-------- The input --------
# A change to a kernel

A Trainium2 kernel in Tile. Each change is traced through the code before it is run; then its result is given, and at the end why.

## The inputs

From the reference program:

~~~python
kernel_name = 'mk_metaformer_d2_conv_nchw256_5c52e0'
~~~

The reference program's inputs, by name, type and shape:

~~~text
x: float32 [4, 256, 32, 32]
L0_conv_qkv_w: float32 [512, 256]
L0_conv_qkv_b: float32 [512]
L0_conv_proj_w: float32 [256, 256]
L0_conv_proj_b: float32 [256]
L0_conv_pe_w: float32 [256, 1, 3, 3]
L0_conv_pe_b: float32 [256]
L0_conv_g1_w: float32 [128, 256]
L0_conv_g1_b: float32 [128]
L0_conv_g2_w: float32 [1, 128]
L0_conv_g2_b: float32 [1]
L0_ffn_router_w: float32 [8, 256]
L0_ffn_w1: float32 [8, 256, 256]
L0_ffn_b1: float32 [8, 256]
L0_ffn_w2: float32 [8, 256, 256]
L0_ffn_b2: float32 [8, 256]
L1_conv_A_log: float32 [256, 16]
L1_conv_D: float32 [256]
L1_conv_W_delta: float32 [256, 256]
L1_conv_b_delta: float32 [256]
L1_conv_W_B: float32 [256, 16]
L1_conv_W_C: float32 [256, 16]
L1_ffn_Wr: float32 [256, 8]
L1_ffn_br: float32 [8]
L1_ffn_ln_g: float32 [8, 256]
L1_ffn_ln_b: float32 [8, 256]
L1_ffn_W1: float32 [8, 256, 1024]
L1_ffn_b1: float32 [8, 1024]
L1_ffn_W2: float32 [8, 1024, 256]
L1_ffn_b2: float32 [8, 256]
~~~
--------
# [Activity]
Please restate, word for word, the lines of the entries that run from the first line through the one holding "L0_conv_proj_b: float32 [256]", and add nothing.

# [Task output]
# A change to a kernel

A Trainium2 kernel in Tile. Each change is traced through the code before it is run; then its result is given, and at the end why.

## The inputs

From the reference program:

~~~python
kernel_name = 'mk_metaformer_d2_conv_nchw256_5c52e0'
~~~

The reference program's inputs, by name, type and shape:

~~~text
x: float32 [4, 256, 32, 32]
L0_conv_qkv_w: float32 [512, 256]
L0_conv_qkv_b: float32 [512]
L0_conv_proj_w: float32 [256, 256]
L0_conv_proj_b: float32 [256]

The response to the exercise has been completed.